Today, with the rapid development of AI technology, small language models (SLM) have attracted much attention due to their ability to run on resource-constrained devices. The Nvidia team recently released Llama-3.1-Minitron4B, an excellent small language model based on compression of the Llama 3 model. It utilizes model pruning and distillation technologies to rival larger models in performance, while having efficient training and deployment advantages, bringing new possibilities to AI applications. The editor of Downcodes will take you to have an in-depth understanding of this technological breakthrough.
In an era when technology companies are chasing artificial intelligence on devices, more and more small language models (SLM) are emerging and can run on resource-constrained devices. Recently, Nvidia's research team used cutting-edge model pruning and distillation technology to launch Llama-3.1-Minitron4B, a compressed version of the Llama3 model. This new model is not only comparable in performance to larger models, but also competes with smaller models of the same size, while being more efficient in training and deployment.
Pruning and distillation are two key techniques for creating smaller, more efficient language models. Pruning refers to removing unimportant parts of the model, including "depth pruning" - removing entire layers, and "width pruning" - removing specific elements such as neurons and attention heads. Model distillation, on the other hand, transfers knowledge and capabilities from a large model (i.e., "teacher model") to a smaller, simpler "student model."
There are two main methods of distillation. The first is through "SGD training", which allows the student model to learn the input and response of the teacher model.
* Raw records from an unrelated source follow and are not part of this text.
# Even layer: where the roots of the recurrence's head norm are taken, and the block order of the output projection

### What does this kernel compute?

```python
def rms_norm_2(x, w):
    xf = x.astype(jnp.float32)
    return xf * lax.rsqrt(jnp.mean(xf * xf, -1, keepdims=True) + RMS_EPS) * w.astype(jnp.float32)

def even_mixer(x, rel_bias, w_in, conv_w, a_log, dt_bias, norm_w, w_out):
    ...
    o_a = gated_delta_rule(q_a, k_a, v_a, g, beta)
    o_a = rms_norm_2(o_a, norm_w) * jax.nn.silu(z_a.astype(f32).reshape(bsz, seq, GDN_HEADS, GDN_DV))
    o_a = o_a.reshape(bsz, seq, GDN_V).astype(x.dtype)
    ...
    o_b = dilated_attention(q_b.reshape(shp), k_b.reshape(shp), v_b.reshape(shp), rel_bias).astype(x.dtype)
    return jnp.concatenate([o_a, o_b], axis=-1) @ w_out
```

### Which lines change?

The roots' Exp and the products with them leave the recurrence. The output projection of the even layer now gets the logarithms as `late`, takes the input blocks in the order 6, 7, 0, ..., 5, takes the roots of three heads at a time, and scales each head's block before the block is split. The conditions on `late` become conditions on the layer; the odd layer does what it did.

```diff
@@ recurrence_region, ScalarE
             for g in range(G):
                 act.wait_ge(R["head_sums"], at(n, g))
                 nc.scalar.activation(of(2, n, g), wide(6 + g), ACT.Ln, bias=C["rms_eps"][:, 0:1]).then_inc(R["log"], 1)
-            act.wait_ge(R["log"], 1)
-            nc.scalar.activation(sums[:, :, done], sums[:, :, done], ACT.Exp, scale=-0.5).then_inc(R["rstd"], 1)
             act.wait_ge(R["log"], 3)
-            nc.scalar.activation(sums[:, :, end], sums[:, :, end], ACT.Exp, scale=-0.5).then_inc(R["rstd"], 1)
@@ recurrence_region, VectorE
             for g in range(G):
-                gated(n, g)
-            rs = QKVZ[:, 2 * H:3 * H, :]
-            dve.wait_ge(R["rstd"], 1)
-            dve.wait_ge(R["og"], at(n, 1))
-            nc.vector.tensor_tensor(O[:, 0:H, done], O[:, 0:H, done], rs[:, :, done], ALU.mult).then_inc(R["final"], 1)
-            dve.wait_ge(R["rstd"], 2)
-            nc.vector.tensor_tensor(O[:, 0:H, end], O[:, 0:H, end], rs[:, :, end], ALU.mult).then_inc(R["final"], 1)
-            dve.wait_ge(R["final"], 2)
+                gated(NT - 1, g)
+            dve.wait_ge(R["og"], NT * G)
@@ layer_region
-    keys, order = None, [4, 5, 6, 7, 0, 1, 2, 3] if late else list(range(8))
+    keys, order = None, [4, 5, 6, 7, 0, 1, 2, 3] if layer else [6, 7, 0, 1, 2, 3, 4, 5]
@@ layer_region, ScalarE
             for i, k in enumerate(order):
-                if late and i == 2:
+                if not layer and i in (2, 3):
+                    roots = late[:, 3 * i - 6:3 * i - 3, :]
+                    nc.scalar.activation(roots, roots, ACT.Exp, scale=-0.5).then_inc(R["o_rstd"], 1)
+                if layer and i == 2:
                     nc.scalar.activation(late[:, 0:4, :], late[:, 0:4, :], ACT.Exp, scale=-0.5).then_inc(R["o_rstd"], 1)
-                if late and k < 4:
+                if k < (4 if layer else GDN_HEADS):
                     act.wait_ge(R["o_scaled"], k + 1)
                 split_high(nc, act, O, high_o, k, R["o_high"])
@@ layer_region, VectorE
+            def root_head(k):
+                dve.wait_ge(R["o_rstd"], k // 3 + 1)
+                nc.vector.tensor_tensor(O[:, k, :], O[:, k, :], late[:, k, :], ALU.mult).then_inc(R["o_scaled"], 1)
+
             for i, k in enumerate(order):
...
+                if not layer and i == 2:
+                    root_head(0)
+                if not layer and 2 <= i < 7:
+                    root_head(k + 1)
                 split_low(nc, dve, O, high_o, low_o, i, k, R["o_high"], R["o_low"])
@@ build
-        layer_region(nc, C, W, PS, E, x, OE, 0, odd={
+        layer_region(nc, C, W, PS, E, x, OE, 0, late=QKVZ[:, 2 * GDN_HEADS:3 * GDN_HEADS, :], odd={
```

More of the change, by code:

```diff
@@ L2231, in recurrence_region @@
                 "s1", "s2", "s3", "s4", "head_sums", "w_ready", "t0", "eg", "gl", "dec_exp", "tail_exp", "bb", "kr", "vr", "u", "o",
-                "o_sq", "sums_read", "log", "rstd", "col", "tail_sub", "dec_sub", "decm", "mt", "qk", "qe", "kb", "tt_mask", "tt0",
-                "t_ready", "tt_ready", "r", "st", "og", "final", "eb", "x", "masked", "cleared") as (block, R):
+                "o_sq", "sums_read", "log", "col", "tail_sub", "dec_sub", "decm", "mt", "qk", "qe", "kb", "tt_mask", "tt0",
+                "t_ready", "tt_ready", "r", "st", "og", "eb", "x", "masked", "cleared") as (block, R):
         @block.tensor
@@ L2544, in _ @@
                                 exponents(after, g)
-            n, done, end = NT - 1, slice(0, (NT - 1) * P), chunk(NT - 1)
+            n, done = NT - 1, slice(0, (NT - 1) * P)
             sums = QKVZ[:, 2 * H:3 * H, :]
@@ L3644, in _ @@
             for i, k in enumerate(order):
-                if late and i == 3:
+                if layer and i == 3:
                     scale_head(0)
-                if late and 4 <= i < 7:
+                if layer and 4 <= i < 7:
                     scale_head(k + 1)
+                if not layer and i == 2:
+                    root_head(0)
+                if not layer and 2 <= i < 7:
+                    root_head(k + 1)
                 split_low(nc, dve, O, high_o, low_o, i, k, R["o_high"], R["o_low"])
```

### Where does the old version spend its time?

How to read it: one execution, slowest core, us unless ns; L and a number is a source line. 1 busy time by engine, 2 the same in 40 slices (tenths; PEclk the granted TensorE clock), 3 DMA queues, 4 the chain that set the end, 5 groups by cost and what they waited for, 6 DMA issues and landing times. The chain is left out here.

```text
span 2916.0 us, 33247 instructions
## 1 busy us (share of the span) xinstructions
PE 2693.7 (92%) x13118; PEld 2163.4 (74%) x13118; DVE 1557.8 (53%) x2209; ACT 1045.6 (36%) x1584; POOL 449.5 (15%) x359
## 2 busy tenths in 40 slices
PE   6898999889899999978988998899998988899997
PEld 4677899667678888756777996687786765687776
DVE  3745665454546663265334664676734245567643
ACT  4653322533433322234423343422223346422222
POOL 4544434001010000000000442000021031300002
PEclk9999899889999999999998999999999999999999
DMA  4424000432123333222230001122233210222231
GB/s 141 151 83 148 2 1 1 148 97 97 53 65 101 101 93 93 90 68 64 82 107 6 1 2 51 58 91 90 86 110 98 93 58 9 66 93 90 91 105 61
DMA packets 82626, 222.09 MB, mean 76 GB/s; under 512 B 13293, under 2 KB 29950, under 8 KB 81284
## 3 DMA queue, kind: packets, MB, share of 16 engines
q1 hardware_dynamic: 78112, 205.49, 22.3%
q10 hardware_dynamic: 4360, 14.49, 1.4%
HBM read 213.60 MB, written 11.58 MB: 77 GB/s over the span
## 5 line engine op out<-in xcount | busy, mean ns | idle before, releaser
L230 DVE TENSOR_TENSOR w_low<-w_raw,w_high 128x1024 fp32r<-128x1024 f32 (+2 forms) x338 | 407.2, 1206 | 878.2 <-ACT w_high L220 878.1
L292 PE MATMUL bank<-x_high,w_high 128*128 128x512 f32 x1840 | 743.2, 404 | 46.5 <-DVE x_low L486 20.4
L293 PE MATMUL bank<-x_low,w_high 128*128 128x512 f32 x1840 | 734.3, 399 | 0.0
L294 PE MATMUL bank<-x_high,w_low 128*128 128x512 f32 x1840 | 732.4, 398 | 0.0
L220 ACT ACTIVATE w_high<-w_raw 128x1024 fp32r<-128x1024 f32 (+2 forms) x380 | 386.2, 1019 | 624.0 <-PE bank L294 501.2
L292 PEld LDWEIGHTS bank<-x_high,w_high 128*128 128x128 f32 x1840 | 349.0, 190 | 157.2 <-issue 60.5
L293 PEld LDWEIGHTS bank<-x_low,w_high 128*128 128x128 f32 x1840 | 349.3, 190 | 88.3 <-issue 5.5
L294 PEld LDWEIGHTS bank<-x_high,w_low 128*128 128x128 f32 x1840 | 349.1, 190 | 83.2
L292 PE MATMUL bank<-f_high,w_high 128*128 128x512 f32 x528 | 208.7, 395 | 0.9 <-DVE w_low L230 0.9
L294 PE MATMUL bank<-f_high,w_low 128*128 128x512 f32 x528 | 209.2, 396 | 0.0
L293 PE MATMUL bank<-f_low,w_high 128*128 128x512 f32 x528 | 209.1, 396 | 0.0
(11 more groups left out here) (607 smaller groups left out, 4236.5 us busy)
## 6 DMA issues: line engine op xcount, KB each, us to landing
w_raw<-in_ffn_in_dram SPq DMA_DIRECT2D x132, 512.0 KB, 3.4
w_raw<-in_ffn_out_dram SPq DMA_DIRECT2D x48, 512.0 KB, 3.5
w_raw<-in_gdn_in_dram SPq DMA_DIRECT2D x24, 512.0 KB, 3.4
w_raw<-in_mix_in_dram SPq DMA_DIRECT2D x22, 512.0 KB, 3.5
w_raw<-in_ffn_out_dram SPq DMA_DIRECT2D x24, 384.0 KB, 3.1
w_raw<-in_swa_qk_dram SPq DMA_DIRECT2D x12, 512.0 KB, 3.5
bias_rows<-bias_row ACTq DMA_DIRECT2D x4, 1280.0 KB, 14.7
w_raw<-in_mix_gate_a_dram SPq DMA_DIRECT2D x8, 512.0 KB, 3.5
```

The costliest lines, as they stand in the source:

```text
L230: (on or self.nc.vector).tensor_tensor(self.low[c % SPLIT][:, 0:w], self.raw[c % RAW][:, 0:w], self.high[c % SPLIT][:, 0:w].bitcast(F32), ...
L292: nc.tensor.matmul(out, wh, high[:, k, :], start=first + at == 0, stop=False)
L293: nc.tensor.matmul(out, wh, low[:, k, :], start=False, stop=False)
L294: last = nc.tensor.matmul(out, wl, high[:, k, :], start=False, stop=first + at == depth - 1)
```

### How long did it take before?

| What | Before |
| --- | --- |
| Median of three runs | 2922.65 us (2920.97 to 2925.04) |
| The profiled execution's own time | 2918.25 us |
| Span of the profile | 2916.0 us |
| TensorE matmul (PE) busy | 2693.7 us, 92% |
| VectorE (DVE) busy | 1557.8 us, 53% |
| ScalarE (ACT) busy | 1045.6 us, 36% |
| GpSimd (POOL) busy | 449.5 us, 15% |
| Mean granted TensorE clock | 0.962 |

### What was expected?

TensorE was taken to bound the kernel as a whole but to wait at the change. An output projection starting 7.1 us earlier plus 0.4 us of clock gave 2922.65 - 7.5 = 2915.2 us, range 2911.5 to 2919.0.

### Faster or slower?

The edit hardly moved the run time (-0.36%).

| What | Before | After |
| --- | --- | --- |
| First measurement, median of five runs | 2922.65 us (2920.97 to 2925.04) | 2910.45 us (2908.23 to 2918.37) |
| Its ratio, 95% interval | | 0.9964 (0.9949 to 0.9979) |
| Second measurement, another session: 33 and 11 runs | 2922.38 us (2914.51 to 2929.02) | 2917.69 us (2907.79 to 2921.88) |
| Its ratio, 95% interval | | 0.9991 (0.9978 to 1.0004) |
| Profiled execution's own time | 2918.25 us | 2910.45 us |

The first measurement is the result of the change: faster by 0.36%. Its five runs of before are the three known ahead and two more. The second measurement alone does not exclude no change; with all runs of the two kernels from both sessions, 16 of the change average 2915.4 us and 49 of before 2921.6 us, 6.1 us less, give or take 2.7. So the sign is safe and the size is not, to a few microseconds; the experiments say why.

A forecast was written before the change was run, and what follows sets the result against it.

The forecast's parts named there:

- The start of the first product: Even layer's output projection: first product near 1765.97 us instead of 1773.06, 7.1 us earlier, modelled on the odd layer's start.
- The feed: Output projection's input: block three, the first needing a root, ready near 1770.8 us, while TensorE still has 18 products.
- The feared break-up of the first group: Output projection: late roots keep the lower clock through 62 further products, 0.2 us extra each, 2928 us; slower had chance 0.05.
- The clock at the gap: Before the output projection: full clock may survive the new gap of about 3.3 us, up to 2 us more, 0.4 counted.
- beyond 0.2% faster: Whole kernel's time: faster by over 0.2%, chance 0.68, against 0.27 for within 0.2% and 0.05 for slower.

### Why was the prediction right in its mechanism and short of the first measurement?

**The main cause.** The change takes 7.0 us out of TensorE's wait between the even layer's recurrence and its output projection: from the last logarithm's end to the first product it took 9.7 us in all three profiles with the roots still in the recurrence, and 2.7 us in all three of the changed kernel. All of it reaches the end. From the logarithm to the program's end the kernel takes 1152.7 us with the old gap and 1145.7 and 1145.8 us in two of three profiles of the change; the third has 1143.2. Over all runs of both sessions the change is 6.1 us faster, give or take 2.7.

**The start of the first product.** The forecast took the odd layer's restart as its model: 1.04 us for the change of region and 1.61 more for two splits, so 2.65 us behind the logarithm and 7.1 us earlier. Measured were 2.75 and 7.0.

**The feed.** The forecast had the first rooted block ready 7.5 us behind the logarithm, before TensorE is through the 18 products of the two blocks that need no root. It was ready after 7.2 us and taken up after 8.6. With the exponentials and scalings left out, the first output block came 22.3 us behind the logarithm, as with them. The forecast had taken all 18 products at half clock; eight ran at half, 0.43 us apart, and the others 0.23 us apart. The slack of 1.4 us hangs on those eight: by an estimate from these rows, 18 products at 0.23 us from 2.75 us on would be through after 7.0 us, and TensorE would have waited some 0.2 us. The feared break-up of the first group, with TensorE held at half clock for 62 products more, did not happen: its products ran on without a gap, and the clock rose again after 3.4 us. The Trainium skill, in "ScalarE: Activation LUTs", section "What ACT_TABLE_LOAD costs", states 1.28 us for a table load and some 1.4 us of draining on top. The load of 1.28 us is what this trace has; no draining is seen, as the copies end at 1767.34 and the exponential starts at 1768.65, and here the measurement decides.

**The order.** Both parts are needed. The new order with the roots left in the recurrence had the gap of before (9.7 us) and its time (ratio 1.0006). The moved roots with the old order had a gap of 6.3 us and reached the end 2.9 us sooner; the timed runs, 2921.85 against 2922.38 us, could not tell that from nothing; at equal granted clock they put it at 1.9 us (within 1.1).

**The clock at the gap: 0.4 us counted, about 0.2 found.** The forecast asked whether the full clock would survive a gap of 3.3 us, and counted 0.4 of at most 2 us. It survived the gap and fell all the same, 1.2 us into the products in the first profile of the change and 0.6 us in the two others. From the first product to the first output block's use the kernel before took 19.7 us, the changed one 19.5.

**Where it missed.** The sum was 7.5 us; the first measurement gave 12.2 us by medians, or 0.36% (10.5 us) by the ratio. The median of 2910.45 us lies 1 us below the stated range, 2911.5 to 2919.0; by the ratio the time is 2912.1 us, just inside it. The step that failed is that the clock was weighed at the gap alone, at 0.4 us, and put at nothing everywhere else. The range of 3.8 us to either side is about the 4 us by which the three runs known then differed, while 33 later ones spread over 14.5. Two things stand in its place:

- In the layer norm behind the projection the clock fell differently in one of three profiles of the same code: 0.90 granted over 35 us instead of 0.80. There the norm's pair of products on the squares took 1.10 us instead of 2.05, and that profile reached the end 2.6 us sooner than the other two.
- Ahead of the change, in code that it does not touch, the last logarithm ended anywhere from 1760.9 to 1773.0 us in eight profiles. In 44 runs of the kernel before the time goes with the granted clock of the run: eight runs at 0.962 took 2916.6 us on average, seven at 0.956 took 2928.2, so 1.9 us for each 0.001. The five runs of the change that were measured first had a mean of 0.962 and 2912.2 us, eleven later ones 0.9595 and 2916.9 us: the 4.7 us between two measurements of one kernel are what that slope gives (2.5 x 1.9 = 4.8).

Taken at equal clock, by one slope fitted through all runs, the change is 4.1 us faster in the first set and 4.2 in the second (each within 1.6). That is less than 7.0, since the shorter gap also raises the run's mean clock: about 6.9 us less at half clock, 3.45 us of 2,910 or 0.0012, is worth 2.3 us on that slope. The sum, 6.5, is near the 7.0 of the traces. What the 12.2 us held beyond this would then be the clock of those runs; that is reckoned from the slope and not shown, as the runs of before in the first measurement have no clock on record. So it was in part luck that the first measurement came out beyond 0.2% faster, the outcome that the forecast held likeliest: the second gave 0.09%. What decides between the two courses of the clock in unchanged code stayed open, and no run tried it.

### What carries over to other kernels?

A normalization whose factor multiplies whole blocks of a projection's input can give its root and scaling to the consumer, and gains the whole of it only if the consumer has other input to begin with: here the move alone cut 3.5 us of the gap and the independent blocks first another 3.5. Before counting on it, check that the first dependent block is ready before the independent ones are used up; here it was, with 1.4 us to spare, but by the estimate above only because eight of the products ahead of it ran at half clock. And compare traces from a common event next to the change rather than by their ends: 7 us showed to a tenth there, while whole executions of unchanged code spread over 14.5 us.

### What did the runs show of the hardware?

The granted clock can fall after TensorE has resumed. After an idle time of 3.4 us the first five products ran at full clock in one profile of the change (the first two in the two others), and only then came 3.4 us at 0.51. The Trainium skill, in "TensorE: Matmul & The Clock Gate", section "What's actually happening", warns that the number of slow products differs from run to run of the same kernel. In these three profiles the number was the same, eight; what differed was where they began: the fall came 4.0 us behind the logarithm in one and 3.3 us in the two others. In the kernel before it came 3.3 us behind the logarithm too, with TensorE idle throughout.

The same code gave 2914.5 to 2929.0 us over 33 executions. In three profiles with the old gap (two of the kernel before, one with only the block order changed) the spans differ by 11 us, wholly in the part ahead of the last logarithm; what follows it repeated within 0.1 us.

The second is "classical knowledge distillation". Here, in addition to learning results, the student model also needs Internal activation of the learning teacher model.
In a previous study, Nvidia researchers successfully reduced the Nemotron15B model to an 800 million parameter model through pruning and distillation, and eventually further reduced it to 400 million parameters. This process not only improves performance by 16% on the famous MMLU benchmark, but also requires 40 times less training data than training from scratch.
This time, the Nvidia team used the same method to create a 400 million parameter model based on the Llama3.18B model. First, they fine-tuned the unpruned 8B model on a dataset containing 94 billion tokens to cope with the distribution differences between the training data and the distilled dataset. Then, two methods of depth pruning and width pruning were used, and finally two different versions of Llama-3.1-Minitron4B were obtained.
The researchers fine-tuned the pruned model through NeMo-Aligner and evaluated its capabilities in instruction following, role playing, retrieval augmentation generation (RAG), and function calling.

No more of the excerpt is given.